In baseball, coaches often remind young hitters to forget their last strikeout when they step back up to the plate.
Michael Eshragh, an assistant baseball coach at the College of Southern Nevada, applied the same mindset as an entrepreneur.
In June, Eshragh, 39, and a business partner launched Move It, an Uber-like delivery and moving service that serves the Las Vegas Valley.
It operates as an on-demand moving and handyman service.
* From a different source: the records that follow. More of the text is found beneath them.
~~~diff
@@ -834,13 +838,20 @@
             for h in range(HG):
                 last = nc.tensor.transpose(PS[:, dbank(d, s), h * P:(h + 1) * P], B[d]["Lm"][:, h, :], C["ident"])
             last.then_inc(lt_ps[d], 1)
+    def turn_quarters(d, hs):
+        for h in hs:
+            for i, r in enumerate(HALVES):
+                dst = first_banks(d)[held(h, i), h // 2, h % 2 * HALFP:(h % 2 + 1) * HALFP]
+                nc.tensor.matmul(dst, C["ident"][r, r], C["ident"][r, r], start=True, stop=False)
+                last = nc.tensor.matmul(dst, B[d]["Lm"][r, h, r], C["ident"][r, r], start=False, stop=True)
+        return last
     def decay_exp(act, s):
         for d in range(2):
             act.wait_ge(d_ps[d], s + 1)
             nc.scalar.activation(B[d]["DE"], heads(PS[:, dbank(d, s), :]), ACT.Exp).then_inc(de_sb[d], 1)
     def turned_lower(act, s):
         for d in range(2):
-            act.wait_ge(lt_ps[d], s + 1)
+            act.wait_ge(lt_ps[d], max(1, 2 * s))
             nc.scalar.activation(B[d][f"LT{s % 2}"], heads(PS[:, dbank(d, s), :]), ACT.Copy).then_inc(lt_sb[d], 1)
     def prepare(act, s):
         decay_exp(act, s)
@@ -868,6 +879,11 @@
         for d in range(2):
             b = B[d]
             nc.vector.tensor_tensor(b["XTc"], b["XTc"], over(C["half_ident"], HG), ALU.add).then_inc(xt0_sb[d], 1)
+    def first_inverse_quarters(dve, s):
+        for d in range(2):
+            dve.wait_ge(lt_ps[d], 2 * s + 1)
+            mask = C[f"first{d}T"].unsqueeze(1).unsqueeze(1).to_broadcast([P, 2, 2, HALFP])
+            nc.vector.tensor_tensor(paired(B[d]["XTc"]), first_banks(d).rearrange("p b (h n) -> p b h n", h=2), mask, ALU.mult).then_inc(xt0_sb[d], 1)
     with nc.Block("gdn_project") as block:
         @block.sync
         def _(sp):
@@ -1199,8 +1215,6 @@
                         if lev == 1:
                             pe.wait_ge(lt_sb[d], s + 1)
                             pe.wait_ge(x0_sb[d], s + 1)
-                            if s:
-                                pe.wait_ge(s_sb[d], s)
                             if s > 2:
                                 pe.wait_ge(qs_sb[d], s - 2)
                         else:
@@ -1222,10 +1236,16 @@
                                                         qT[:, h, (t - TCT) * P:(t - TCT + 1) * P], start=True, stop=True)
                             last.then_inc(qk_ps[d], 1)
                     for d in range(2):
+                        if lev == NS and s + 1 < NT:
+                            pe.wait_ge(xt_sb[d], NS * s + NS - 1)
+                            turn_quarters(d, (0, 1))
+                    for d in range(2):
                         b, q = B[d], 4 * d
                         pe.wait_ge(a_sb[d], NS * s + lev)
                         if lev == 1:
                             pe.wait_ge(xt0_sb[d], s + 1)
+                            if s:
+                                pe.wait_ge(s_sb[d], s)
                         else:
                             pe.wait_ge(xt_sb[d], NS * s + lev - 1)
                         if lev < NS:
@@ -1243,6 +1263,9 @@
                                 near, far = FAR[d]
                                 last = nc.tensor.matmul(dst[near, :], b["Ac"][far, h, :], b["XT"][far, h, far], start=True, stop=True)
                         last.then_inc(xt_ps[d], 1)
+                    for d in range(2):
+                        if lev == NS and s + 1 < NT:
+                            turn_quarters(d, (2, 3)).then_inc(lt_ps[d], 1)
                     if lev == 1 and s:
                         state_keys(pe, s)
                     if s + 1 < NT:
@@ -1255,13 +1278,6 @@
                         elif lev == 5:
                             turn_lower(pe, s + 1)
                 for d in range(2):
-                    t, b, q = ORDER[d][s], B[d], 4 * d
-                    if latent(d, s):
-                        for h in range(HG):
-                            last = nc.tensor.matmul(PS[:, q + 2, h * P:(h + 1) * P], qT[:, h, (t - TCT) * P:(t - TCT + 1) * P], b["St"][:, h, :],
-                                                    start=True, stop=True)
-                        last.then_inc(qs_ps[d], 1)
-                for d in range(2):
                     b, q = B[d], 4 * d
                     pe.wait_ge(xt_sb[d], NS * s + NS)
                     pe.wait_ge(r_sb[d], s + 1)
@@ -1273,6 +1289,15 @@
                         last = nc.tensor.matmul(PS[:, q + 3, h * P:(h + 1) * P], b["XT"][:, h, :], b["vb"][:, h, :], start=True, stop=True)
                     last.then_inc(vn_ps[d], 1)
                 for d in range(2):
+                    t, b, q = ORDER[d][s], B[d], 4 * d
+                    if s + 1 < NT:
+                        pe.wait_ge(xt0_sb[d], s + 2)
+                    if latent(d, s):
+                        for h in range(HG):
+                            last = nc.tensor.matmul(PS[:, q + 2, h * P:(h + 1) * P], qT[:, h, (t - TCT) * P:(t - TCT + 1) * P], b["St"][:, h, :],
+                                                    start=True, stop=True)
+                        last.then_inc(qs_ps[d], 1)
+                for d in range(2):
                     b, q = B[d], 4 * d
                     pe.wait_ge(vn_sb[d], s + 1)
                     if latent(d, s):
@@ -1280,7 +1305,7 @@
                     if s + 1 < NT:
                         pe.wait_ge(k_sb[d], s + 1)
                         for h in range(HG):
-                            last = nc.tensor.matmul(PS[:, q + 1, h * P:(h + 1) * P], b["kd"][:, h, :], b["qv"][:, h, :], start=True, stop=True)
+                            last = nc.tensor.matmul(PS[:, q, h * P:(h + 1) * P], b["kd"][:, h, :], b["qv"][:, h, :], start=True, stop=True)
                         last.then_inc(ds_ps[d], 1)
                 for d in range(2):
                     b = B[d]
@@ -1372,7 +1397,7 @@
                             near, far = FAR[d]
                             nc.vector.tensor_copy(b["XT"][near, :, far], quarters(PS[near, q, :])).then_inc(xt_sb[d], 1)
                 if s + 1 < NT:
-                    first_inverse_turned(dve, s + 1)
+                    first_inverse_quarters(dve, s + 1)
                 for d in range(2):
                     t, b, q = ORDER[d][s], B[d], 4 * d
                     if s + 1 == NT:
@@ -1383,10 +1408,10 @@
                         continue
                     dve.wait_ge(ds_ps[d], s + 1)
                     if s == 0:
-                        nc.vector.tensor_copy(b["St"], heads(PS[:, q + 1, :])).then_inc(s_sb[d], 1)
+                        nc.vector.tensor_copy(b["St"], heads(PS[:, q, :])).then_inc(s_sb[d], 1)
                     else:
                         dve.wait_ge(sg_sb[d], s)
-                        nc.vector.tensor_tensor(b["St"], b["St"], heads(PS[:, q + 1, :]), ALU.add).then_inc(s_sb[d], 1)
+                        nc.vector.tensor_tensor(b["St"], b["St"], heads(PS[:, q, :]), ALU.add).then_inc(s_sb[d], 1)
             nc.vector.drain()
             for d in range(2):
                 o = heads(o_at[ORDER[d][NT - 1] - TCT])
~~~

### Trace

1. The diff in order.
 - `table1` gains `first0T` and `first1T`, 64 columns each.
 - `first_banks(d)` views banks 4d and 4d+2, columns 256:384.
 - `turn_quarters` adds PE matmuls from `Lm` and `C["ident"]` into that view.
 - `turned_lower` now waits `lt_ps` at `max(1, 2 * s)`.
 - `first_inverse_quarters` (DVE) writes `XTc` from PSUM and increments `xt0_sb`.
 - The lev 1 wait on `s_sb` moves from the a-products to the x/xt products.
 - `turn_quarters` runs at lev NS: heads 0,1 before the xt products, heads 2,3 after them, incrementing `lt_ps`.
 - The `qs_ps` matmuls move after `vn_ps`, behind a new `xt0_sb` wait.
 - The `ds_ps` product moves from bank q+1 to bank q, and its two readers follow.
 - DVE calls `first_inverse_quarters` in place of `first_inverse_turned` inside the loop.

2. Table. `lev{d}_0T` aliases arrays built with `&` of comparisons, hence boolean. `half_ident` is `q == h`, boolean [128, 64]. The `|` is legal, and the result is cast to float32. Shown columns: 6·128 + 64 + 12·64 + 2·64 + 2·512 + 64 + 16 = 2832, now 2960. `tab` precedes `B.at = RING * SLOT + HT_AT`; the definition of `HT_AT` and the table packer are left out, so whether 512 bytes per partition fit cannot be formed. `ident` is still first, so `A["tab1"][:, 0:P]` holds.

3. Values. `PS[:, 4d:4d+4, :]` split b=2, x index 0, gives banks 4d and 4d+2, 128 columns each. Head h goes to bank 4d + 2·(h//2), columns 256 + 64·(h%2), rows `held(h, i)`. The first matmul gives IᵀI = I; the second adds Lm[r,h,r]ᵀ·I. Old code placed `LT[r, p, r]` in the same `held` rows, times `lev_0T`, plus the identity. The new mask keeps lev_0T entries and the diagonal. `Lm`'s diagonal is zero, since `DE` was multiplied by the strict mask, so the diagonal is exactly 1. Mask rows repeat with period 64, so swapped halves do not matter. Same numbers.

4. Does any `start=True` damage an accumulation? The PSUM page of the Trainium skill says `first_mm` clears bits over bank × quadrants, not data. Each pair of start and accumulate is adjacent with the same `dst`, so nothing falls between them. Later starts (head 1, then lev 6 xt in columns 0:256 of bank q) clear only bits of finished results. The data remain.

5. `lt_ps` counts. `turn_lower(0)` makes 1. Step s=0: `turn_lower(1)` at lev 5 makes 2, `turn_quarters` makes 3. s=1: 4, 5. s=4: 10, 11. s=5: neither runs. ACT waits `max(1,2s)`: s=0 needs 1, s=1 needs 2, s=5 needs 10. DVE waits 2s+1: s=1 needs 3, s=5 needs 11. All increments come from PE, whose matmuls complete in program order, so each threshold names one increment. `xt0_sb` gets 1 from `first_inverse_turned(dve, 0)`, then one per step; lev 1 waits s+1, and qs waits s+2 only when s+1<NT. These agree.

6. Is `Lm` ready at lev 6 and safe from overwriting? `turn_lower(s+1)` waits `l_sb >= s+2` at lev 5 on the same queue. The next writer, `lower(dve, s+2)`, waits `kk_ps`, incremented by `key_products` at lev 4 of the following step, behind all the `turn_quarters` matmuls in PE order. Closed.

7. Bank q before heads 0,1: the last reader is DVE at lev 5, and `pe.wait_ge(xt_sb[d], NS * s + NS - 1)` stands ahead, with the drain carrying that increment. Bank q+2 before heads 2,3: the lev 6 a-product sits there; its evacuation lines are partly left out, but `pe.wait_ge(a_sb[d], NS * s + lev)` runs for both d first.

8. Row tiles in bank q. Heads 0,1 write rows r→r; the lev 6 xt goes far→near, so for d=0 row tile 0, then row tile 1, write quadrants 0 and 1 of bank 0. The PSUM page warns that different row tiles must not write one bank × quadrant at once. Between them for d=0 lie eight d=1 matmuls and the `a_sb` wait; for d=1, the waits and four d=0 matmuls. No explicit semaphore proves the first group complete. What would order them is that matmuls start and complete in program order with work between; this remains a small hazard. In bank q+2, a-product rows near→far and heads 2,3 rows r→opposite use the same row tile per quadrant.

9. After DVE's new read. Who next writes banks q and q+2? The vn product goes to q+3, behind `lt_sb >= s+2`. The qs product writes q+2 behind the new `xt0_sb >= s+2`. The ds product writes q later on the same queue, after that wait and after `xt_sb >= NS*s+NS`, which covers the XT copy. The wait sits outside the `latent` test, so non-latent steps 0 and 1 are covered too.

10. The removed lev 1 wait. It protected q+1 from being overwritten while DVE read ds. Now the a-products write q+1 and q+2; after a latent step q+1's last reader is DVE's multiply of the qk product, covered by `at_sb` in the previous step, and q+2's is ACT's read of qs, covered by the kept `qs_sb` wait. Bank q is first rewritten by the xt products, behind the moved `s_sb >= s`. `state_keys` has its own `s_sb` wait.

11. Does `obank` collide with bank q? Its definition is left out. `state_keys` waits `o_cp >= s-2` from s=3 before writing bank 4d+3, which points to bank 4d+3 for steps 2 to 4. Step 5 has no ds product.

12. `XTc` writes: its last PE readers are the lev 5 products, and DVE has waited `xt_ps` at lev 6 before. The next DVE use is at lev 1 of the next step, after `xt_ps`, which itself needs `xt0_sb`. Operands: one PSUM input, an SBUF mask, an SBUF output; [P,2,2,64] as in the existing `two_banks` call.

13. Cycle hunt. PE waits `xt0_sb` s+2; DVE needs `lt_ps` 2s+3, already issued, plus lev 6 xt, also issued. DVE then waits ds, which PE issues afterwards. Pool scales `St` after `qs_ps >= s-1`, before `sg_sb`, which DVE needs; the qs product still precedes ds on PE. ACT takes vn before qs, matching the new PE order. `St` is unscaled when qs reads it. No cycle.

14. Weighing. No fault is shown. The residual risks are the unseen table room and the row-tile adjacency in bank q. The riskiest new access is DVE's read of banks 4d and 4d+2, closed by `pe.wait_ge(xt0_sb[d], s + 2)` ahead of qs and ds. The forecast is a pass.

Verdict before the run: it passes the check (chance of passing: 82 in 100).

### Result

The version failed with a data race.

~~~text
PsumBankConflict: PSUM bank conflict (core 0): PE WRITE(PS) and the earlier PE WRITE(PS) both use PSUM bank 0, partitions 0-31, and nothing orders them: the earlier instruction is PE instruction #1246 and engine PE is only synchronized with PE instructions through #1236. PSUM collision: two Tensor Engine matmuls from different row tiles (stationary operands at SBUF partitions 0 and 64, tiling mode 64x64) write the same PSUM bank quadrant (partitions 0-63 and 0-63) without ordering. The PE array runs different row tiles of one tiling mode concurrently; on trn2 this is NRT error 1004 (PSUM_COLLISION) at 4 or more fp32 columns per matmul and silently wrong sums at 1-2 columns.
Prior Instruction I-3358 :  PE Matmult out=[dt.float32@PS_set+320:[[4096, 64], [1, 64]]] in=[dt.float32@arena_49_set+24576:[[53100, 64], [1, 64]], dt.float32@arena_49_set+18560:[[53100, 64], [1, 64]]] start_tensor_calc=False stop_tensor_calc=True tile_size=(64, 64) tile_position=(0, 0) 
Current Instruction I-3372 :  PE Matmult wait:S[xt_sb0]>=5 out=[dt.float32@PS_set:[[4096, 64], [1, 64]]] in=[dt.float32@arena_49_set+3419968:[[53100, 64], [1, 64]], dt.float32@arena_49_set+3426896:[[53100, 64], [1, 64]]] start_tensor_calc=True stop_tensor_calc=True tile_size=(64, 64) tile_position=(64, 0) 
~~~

Move It workers, who are independent contractors, might do anything from picking up and delivering a couch or television to changing a lightbulb or rearrange living room furniture.
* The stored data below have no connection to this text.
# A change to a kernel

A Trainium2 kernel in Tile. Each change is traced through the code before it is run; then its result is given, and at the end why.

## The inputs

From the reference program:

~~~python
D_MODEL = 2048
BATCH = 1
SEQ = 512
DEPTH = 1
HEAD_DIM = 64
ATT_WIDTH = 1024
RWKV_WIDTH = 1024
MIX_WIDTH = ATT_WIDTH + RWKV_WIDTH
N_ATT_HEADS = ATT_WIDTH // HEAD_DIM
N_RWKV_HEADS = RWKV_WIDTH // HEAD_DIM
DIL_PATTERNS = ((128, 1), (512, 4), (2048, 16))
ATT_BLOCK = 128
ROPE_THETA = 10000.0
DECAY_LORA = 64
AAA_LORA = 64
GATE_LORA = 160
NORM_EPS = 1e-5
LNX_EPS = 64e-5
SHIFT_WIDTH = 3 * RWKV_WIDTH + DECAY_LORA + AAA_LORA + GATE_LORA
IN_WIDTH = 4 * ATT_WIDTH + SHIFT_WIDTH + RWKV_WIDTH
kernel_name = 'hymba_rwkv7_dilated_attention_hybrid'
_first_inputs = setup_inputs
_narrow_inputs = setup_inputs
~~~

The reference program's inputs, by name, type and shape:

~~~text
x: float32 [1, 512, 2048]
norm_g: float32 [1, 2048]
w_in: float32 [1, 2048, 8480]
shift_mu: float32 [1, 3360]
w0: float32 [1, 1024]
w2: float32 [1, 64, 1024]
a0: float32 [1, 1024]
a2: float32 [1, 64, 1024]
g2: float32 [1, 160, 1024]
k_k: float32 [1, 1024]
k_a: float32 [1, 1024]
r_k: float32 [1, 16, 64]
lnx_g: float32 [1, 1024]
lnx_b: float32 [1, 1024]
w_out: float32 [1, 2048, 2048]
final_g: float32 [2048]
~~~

Despite starting the business during the pandemic, it’s been an early success, Eshragh said.
It’s an idea that Eshragh, a Las Vegas native who works in advertising when he’s not on the baseball diamond, came up with several years ago.
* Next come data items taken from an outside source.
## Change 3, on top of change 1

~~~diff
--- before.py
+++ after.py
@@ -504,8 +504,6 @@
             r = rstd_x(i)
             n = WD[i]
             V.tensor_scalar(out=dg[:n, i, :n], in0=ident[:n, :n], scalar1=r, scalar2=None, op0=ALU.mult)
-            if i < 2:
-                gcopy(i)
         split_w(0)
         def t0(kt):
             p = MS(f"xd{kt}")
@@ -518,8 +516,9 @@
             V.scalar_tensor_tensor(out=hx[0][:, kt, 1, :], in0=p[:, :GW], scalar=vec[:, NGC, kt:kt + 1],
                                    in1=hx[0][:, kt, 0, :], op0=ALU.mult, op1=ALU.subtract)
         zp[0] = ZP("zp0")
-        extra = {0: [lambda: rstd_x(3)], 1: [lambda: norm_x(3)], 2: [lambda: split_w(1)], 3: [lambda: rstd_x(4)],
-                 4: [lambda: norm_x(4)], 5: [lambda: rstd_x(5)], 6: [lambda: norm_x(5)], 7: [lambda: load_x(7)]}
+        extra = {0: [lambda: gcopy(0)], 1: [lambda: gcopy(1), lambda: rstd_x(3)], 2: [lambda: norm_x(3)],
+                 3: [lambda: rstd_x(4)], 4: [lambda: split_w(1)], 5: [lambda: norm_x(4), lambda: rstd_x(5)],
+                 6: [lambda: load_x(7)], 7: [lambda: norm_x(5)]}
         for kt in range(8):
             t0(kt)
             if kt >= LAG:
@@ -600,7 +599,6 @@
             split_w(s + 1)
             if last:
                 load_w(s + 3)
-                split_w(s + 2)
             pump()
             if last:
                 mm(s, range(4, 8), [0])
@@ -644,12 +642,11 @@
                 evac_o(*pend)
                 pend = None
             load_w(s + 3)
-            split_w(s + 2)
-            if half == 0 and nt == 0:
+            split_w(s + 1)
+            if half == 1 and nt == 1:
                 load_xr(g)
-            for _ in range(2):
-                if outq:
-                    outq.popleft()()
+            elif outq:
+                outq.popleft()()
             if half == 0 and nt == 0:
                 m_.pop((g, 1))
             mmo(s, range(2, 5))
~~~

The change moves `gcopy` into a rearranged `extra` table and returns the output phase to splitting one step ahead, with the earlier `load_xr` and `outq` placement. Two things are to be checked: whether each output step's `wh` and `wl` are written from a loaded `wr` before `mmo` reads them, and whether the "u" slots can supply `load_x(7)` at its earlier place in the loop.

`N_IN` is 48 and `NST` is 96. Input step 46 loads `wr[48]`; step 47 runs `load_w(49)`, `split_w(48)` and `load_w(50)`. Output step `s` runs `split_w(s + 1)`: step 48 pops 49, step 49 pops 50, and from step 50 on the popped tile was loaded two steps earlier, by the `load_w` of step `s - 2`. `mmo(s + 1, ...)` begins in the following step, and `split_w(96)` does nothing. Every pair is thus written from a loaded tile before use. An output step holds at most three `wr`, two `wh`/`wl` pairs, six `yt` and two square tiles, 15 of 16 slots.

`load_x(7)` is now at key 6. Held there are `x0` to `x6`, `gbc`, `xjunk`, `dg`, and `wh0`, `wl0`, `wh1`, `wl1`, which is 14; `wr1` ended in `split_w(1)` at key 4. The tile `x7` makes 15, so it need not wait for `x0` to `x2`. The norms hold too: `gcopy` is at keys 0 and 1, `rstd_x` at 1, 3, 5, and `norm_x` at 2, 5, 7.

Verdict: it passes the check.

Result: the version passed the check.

It came to him after an earlier enterprise — a fantasy sports outlet where players competed for money — failed to get off the ground a little over a decade ago.
“I started a company called Fantasy Lineup,” Eshragh said. “That was in 2006, about five years before FanDuel and DraftKings.”
Instead of a dream startup, though, the experience was more of a nightmare, Eshragh said.
After working with an application developer, Eshragh wasn’t satisfied with the product. And after several years of legal battles with the developer, he had nothing to show for his efforts, while DraftKings was on its way to becoming a multibillion-dollar company, Eshragh said.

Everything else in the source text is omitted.